- Danish release picture sleeve

Single by Brenda Lee

from the album Brenda Lee
- A-side: "That's All You Gotta Do"
- Released: 16 May 1960
- Recorded: 28 March 1960
- Studio: Bradley Studios (Nashville, Tennessee)
- Genre: Countrypolitan
- Length: 2:40
- Label: Decca Records 9-31093
- Songwriters: Dub Allbritten, Ronnie Self
- Producer: Owen Bradley

Brenda Lee singles chronology
| "Sweet Nothin's" (1959) | "I'm Sorry" (1960) | "I Want to Be Wanted" (1960) |

= I'm Sorry (Brenda Lee song) =

"I'm Sorry" is a 1960 hit song by 15-year-old American singer Brenda Lee. The song was written by Dub Allbritten and Ronnie Self. It peaked at No. 1 on the Billboard Hot 100 singles chart in July 1960. On the UK Singles Chart, the song peaked at No.12. AllMusic guide wrote that it is the pop star's "definitive song", and one of the "finest teen pop songs of its era". In 1999, the 1960 recording by Lee on Decca Records was inducted into the Grammy Hall of Fame.

This song featured the Anita Kerr Singers doing the backup Chorus. It also featured Brenda Lee's spoken recitation during the first repeat of the Chorus.

==Background==

According to the Billboard Book of Number One Hits by Fred Bronson, Brenda Lee recorded the song early in 1960, but her label, Decca Records, held it from release for several months out of concern that a 15-year-old girl was not mature enough to sing about unrequited love. When the song finally was released, it was considered to be the flip side of the more uptempo "That's All You Gotta Do". Although "That's All You Gotta Do" was a chart success in its own right, reaching No. 6 on the Hot 100, it was "I'm Sorry" that became the smash hit and the standard. On other charts, "I'm Sorry" peaked at number four on the R&B chart and "That's All You Gotta Do" peaked at number nineteen on the R&B charts.

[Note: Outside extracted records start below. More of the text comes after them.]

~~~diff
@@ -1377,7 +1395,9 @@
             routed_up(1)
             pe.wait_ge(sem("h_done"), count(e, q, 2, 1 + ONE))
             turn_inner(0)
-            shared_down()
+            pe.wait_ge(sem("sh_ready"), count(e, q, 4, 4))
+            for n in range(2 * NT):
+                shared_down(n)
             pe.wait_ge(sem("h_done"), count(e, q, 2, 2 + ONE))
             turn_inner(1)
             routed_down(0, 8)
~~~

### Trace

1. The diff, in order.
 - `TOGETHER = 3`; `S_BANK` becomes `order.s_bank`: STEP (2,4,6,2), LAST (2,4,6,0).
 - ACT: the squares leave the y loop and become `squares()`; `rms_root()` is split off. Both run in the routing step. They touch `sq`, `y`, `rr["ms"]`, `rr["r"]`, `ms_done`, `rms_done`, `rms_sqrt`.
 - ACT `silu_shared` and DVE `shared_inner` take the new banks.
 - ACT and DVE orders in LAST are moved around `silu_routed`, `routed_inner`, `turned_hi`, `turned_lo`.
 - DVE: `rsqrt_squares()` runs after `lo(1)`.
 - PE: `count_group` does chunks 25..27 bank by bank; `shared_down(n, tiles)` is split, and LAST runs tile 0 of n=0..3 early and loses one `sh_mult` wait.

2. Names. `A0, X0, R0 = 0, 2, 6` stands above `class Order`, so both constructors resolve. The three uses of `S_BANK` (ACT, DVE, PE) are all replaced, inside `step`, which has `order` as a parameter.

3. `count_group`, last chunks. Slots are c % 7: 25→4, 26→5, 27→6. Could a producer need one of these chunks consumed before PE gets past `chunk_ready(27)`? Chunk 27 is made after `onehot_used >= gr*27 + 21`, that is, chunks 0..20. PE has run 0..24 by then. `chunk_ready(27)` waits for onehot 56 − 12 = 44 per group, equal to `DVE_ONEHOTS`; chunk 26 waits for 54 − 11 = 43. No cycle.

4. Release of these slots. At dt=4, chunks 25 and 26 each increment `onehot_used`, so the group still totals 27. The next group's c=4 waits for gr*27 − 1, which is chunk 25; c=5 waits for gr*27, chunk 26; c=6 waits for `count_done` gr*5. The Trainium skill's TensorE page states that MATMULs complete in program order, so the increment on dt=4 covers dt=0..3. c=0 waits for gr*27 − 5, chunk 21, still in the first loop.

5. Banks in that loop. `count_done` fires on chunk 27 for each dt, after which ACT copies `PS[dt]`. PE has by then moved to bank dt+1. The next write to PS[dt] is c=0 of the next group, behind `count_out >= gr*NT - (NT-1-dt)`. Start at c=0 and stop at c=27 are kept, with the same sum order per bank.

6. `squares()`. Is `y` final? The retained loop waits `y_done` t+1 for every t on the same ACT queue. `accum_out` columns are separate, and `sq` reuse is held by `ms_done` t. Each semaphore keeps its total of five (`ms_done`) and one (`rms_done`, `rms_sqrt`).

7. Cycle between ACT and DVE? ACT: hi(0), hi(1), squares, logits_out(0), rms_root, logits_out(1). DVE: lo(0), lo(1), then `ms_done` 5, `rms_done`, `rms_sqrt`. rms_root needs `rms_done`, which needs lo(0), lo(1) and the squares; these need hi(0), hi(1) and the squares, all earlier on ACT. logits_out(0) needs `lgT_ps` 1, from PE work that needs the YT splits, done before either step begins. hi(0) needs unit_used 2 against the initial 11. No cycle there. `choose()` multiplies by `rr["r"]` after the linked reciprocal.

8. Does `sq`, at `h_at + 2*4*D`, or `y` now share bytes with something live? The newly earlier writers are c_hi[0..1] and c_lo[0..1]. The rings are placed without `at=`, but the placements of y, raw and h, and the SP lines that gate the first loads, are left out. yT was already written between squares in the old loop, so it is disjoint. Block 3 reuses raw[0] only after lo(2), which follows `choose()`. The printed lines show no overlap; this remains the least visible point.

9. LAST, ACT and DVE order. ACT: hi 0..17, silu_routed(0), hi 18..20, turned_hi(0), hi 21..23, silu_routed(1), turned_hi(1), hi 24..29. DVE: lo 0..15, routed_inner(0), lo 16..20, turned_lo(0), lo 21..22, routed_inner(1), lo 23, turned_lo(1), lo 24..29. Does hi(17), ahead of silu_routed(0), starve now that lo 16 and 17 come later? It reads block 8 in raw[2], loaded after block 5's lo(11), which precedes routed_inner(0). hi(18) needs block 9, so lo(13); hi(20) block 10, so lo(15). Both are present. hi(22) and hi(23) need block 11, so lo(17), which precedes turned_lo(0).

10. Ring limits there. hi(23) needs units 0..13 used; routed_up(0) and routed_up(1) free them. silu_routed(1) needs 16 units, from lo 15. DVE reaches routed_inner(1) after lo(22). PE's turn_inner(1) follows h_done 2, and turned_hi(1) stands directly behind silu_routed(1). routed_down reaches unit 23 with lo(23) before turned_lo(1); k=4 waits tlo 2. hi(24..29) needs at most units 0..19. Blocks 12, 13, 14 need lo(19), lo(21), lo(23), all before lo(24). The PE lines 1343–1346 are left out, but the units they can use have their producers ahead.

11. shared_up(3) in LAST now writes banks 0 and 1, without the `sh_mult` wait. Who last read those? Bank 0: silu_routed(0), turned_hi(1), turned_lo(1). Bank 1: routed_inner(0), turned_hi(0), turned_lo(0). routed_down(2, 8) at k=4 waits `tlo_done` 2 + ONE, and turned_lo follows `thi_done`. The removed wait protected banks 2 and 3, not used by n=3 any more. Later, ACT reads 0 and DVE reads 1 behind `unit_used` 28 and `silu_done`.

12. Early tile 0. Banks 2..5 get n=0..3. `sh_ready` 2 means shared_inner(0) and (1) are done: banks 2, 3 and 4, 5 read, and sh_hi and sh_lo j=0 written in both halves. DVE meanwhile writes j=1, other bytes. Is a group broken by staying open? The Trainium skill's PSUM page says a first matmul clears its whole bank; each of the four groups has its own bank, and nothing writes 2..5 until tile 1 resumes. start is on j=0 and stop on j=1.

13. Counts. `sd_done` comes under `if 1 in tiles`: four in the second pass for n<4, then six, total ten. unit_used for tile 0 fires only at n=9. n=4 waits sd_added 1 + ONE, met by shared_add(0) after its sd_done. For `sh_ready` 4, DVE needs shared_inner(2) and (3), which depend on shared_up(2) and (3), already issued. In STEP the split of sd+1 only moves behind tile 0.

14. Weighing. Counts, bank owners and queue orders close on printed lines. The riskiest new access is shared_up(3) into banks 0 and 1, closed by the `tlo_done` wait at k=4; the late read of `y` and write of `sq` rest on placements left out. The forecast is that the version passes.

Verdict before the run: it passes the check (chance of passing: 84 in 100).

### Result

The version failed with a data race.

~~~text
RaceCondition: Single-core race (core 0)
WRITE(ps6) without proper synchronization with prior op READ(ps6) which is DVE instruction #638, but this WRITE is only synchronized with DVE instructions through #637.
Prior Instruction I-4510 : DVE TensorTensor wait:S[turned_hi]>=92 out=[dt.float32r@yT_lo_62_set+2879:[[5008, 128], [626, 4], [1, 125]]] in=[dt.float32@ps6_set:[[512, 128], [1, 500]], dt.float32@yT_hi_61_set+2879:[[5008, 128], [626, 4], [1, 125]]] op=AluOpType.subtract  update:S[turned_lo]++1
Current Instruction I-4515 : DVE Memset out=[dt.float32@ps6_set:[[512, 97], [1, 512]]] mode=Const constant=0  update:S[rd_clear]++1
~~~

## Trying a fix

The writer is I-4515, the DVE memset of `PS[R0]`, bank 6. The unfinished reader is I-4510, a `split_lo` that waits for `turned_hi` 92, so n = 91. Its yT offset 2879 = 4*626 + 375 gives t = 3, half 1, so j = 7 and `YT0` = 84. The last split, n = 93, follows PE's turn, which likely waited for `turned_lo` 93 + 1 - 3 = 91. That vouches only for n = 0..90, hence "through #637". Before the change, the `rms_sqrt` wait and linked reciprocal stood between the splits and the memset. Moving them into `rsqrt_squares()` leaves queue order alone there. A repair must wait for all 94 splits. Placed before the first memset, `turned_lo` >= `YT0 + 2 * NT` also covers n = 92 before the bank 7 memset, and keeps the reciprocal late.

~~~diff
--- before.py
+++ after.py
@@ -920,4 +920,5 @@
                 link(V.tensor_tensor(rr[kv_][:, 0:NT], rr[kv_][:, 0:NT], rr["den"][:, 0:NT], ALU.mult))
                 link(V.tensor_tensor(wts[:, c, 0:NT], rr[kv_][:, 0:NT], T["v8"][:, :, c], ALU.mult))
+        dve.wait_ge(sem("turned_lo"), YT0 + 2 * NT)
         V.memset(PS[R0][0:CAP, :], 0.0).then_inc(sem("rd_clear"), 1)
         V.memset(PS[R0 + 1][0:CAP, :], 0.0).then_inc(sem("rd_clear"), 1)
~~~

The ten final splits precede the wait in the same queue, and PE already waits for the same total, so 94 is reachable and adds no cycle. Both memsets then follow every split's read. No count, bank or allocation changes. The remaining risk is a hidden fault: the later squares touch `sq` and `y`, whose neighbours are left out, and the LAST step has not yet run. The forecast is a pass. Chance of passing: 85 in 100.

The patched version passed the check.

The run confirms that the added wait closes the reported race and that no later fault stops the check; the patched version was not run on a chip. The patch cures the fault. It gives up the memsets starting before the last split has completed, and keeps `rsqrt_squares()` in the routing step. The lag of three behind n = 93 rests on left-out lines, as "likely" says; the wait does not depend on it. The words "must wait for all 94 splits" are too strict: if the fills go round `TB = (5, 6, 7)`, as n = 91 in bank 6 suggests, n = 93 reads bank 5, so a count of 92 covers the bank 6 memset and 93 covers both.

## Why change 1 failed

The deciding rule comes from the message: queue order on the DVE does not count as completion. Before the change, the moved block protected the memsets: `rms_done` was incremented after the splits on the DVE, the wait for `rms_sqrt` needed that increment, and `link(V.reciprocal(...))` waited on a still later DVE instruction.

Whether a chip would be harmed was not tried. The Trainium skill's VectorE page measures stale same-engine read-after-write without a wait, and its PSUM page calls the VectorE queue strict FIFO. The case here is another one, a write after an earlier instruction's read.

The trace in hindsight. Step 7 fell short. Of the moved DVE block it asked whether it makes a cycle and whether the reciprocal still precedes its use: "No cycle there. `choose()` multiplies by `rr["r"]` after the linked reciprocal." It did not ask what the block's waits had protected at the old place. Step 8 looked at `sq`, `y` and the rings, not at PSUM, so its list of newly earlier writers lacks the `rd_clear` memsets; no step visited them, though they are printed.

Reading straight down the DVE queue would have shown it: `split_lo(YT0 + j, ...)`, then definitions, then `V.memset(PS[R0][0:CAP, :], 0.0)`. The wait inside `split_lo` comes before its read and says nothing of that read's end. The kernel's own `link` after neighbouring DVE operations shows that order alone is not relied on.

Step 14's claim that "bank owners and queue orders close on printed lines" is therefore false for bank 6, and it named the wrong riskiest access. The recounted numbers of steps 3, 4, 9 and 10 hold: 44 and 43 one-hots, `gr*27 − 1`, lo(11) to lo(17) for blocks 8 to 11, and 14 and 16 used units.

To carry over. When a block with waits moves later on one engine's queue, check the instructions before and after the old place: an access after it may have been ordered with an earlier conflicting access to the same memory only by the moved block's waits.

"I'm Sorry" was released as the A-side (with "That's All You Gotta Do" as the B-side) when the single was released in the UK in July 1960. "I'm Sorry" was not one of Lee's more successful singles in the UK, where Lee's previous single, "Sweet Nothin's", and several later releases (notably "Speak to Me Pretty", "All Alone Am I" and "As Usual") were substantially bigger hits.

Although "I'm Sorry" was never released to country radio in the United States as a single, it would in time become accepted by American country fans as a standard of the genre. The song—a fixture on many "country oldies" programs—was an early example of the new "Nashville sound", a style that emphasized a stringed-instrumental sound and background vocals.

== Charts ==
===Weekly charts ===

| Chart (1960) | Peak position |
|---|---|
| Belgium (Ultratop 50 Flanders) | 2 |
| Belgium (Ultratop 50 Wallonia) | 2 |
| Canada (CHUM Hit Parade) | 7 |
| New Zealand (Lever Hit Parades) | 1 |
| Netherlands (Single Top 100) | 14 |
| UK Singles (Official Charts) | 12 |
| US Billboard Hot 100 | 1 |
| US Hot R&B/Hip-Hop Songs (Billboard) | 4 |
| US Cash Box Top 100 | 1 |
| West Germany (GfK) | 25 |

===All-time charts===

| Chart (1958-2018) | Position |
|---|---|
| US Billboard Hot 100 | 159 |

==Covers==
A remake of "I'm Sorry" was a minor hit for Joey Heatherton in 1972 reaching No. 87 on the Billboard Hot 100. It was recorded as a track on The Joey Heatherton Album. on July 26, 1972, and issued that November as the second single to the follow-up to Heatherton's sole Top 40 hit "Gone".

"I'm Sorry" has also been recorded by Bobby Vee (album Bobby Vee Sings Your Favorites/ 1960), Jane Morgan (album In My Style/ 1965), Dottie West (album Feminine Fancy/ 1968), Allison Durbin (album Are You Lonesome Tonight/ 1977), Billy Joe Royal (album Billy Joe Royal/ 1980) and Roch Voisine (album AmerIIcana/ 2009). A recording by Pat Boone made in 1960 was first released on the 2006 Pat Boone box set The Sixties 1960-1962.

A Czech-language rendering of "I'm Sorry", titled "Roň Slzy", was recorded in 1965 by Yvonne Přenosilová, who also performed the song in English as well during live performances. There is also a lesser known version by Helena Vondráčková. "I'm Sorry" has since been rendered in Danish as "Jeg be'r dig" recorded by Birthe Kjær on her 1974 album Tennessee Waltz and in Flemish as "Vergeef me" recorded by Mieke (album Horen zien en zingen/ 1978).

Alvin and the Chipmunks covered the song for their TV series episode "The Secret Life of Dave Seville".